Когда картофельная эпопея закончилась, радовались, как дети. С первого октября приступили к занятиям, заселили в общежитие в студенческом городке на Московском проспекте. Занятия не впечатляли, нудное заучивание немецких слов и грамматических правил, две пары ежедневно, а также лекции и семинары по «марлену» – марксистско-ленинскому учению о печати, введение в языкознание, а также теория и практика орфографии и морфологии по русскому языку.
Я был в шоке. Перца добавил куратор группы, однажды сказавший: «Писать не научим, но дадим объем знаний, необходимый в жизни…», и этим поверг в уныние.
Наверное, три четверти знаний, которые давали первокурсникам, мне ни к черту не нужны.
Сразу захотелось перевестись на другой факультет, но понятия не имел, на какой?!
Впрочем, лики уныния продлились не долго. Сдружился с группой, с курсом, вместе с ними было интересно и весело.
Студенческая жизнь захватила, подмяла и помчала, куда, не знаю и сам. Отдушиной на этом фоне стали лекции по русской и зарубежной литературе, истории российской журналистики, истории античной литературы. Я с упоением слушал лекции по древнегреческой мифологии, героическому эпосу того времени и драматургии Софокла и Эврипида.
Наш однокурсник Жуков нашел первую «подработку» – в Ленинграде, на Васильевском острове, на улице профессора Попова, был Всесоюзный центр по гриппу и острым респираторным заболеваниям. Здесь клинически, на волонтёрах-пациентах, изучали действие противогриппозных препаратов. В Центр приглашались студенты для волонтерства. Риска для здоровья практически никакого, зато платили деньги, будь здоров – почти три стипендии за три недели.
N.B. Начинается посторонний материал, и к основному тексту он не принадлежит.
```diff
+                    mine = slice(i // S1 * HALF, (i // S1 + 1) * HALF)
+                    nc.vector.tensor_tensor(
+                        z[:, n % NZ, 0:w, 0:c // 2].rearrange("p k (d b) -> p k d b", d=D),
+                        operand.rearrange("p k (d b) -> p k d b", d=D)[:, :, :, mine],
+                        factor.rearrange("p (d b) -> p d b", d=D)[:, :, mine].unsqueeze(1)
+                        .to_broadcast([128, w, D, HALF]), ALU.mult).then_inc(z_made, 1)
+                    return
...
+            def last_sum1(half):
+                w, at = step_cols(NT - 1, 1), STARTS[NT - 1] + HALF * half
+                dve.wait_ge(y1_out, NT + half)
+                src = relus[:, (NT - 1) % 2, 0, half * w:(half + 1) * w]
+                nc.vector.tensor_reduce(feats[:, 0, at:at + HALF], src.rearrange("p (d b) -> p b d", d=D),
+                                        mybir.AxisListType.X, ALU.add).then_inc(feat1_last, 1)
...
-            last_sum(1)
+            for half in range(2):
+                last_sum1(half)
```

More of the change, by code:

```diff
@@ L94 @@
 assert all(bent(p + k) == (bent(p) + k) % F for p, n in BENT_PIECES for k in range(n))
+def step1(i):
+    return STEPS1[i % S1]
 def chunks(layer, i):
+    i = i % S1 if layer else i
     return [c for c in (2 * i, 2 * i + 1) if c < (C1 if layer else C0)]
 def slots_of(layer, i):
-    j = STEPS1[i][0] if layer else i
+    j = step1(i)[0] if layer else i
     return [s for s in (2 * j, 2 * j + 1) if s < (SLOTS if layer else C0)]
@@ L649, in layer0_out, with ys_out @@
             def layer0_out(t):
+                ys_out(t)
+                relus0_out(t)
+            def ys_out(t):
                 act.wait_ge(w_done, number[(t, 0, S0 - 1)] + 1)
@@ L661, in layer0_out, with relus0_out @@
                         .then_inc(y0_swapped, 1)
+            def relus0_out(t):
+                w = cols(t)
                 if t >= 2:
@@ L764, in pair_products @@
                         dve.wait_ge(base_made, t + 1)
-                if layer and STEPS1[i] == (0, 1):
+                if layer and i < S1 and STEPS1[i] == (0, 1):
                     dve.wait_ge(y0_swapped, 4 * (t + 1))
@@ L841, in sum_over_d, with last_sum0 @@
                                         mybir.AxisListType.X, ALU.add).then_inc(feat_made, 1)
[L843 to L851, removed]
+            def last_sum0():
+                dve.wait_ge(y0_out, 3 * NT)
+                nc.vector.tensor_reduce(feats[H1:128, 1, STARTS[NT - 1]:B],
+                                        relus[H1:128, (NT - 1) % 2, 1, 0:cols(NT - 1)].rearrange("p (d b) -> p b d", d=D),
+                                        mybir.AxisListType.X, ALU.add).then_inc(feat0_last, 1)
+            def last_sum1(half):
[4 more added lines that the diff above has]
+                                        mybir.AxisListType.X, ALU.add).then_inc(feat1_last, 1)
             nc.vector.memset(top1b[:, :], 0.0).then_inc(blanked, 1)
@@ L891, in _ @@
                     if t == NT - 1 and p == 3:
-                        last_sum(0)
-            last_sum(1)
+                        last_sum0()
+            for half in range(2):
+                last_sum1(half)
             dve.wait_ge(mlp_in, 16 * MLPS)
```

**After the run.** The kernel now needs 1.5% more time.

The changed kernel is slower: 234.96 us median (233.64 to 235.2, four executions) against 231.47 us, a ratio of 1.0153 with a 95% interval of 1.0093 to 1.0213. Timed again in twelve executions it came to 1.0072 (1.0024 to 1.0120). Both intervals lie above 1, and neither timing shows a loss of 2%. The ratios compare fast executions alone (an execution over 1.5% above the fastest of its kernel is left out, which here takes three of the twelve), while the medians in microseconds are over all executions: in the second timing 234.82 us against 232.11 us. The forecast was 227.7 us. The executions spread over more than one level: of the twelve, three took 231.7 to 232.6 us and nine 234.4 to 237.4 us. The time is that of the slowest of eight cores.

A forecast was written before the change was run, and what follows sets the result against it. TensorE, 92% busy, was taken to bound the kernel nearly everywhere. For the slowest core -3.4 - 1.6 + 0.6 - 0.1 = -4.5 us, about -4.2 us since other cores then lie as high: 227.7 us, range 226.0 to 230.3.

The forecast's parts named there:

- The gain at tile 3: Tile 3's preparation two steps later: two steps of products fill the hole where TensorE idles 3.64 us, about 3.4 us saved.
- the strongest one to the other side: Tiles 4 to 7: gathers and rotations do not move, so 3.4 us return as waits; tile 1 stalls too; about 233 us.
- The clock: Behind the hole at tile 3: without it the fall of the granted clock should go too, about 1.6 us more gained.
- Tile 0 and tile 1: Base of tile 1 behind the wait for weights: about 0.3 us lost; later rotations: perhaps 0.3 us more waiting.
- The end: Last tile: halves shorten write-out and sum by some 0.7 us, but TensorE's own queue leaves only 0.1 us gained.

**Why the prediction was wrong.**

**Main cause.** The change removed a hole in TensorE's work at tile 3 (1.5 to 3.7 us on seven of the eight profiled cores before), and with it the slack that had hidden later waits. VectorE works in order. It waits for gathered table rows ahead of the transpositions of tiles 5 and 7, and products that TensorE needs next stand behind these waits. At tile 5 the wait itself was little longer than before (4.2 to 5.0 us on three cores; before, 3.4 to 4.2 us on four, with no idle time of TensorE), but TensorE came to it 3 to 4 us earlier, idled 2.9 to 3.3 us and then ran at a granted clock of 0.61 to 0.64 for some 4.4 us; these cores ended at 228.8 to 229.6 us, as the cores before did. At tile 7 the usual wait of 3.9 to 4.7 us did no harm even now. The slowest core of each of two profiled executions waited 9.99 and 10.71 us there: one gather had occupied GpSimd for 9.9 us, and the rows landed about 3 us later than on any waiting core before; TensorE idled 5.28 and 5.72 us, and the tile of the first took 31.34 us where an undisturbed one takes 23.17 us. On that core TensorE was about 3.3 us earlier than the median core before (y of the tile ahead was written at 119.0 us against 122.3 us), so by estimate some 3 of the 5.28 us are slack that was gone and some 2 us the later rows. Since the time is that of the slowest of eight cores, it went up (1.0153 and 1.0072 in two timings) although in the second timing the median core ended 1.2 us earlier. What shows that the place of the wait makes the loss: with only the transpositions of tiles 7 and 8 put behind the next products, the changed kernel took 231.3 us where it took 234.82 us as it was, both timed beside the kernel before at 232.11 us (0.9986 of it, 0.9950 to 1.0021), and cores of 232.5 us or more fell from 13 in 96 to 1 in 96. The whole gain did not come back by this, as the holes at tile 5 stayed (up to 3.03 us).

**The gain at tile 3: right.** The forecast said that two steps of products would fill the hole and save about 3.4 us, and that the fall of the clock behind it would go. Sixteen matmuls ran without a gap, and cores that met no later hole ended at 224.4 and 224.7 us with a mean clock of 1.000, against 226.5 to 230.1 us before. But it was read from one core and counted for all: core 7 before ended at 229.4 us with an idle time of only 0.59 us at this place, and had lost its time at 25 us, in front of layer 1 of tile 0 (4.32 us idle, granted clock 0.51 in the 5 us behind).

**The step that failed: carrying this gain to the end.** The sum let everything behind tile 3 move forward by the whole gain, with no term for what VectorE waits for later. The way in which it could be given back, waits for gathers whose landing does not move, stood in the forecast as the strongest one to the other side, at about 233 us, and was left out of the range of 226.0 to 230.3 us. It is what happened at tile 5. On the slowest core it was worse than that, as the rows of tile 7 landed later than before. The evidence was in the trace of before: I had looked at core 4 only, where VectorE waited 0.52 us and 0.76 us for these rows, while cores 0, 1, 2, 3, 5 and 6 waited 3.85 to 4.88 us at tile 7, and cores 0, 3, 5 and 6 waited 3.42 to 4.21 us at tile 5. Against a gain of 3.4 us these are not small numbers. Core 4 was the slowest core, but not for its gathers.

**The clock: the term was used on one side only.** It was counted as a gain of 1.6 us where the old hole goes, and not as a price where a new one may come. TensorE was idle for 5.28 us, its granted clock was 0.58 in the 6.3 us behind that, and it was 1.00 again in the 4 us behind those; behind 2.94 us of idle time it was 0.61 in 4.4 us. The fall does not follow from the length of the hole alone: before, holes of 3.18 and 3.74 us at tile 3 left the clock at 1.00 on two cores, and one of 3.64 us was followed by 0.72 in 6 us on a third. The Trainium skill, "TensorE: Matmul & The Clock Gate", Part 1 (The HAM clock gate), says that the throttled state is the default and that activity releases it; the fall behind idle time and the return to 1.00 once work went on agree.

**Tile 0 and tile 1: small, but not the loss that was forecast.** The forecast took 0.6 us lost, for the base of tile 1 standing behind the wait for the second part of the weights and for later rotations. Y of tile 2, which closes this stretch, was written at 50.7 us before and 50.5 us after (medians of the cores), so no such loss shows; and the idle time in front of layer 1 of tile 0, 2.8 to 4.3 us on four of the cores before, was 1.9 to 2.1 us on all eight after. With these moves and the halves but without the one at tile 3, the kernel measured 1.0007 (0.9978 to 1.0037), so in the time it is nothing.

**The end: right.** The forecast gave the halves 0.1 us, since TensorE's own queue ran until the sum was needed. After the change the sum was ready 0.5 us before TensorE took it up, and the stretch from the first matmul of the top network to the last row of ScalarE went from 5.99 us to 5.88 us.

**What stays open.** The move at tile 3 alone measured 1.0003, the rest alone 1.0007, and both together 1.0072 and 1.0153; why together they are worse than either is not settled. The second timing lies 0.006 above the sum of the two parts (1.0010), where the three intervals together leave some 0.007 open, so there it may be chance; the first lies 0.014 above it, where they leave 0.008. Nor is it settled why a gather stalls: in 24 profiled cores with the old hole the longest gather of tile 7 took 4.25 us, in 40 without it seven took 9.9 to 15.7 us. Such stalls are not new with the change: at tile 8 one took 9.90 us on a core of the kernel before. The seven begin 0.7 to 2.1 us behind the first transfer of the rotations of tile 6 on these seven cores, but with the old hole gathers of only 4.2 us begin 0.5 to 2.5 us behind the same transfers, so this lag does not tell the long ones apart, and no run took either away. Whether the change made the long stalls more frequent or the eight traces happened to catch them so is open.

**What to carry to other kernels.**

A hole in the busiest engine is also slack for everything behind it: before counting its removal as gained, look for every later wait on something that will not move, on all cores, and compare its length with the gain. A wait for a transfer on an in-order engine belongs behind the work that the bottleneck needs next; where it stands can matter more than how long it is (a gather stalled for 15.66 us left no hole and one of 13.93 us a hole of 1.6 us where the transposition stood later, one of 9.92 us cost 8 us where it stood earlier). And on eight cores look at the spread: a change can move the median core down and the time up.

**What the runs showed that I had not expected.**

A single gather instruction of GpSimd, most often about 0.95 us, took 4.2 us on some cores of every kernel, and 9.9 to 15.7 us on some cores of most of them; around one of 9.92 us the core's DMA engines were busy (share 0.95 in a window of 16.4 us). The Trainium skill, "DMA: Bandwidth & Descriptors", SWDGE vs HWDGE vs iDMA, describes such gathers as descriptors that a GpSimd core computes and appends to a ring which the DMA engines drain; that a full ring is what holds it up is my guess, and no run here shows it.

При этом выдавали месячные проездные билеты на все виды транспорта, бесплатно кормили три недели, а на время лечения – на четыре дня – выписывали медицинскую справку-освобождение от занятий.
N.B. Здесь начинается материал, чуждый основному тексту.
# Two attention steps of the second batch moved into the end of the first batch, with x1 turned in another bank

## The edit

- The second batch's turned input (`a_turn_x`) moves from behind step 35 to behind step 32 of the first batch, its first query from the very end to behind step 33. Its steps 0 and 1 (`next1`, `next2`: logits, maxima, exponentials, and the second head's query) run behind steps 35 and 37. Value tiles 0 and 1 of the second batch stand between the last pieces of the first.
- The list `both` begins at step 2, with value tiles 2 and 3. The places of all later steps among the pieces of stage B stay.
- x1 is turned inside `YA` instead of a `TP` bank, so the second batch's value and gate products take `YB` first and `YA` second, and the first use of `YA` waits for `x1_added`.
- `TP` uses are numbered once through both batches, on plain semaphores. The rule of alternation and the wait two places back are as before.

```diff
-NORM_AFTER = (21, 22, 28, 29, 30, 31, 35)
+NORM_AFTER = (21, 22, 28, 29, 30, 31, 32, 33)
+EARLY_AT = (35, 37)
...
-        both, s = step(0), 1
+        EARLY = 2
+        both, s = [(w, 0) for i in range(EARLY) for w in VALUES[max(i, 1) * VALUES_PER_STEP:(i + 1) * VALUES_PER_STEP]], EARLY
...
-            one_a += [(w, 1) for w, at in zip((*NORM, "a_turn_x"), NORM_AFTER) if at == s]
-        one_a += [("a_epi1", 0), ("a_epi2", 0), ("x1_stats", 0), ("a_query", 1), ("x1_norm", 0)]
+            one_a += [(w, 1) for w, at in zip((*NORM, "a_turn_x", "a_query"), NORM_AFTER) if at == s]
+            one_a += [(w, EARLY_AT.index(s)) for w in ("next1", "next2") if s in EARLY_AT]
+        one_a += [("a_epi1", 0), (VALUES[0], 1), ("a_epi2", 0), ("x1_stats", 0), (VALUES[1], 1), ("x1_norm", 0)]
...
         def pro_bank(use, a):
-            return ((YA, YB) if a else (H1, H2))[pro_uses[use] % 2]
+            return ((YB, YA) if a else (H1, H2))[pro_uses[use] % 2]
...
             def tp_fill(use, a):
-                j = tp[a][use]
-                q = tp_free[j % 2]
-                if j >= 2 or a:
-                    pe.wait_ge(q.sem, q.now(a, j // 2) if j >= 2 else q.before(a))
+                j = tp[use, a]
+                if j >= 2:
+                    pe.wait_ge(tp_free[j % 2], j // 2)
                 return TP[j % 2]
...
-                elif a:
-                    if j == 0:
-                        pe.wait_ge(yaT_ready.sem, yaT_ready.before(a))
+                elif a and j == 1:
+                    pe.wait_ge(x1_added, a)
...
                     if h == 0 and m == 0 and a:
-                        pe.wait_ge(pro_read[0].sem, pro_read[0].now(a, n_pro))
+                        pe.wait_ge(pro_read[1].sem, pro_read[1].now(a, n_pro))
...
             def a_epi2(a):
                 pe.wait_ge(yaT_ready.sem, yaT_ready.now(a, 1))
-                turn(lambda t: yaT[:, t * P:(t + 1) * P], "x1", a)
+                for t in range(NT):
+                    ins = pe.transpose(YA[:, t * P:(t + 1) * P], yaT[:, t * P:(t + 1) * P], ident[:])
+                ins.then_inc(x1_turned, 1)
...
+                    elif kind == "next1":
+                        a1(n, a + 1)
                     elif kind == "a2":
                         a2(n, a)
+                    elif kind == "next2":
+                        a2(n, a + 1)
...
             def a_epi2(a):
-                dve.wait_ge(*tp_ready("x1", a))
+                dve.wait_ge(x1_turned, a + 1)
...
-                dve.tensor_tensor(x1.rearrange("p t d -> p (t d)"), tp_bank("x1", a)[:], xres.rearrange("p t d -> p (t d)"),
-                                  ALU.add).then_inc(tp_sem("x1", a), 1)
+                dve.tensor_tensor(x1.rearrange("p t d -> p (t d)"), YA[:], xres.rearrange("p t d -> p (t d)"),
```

Вводили в организм вирус какого-нибудь, например, гонконгского гриппа, температура поднималась до 38,5—39 градусов. Тогда врачи начинали лечить нас, студентиков, новыми противогриппозными препаратами.
Естественно, мы за два-три дня выздоравливали, и, как ни в чём не бывало, продолжали учиться. А врачи с тем же прилежанием по утрам и вечерам измеряли температуру, брали анализы до завершения срока эксперимента.
У меня есть, а теперь уже был, замечательный однокурсник Володька Жуков из Адлера. Третьим в нашей комнате жил араб с Ближнего Востока. Мы вознамерились создать образцово-показательную комнату – почти каждый вечер убирались, мыли полы, протирали пыль, нарисовали большой плакат, где Жуков, в образе грозного красногвардейца, указательным пальцем показывает на тебя и говорит: «А ты дал закурить члену нашей комнаты?!».
Еще придумали прикольную, на наш взгляд, шутку. После уборки дежурный по комнате должен был спрашивать: «Ну, господа, что еще сделать?!»
В тот злополучный вечер дежурил Санчес Пионль Пандора. Ребята же прозвали его Саней Бандера. Когда он прибрался и с ведром ушел в туалет, чтобы вылить грязную воду, к нам в комнату ввалились инспектирующие из райкома, да студкома комсомола.
Им понравилось оформление комнаты – оригинально и уютно. А тут входит Саня Бандера и, смотря на Володьку Жукова, с большим акцентом, говорит: «Мой господин, в комнате прибрался, что прикажете делать дальше?! Рапортовал Саня Бандера!»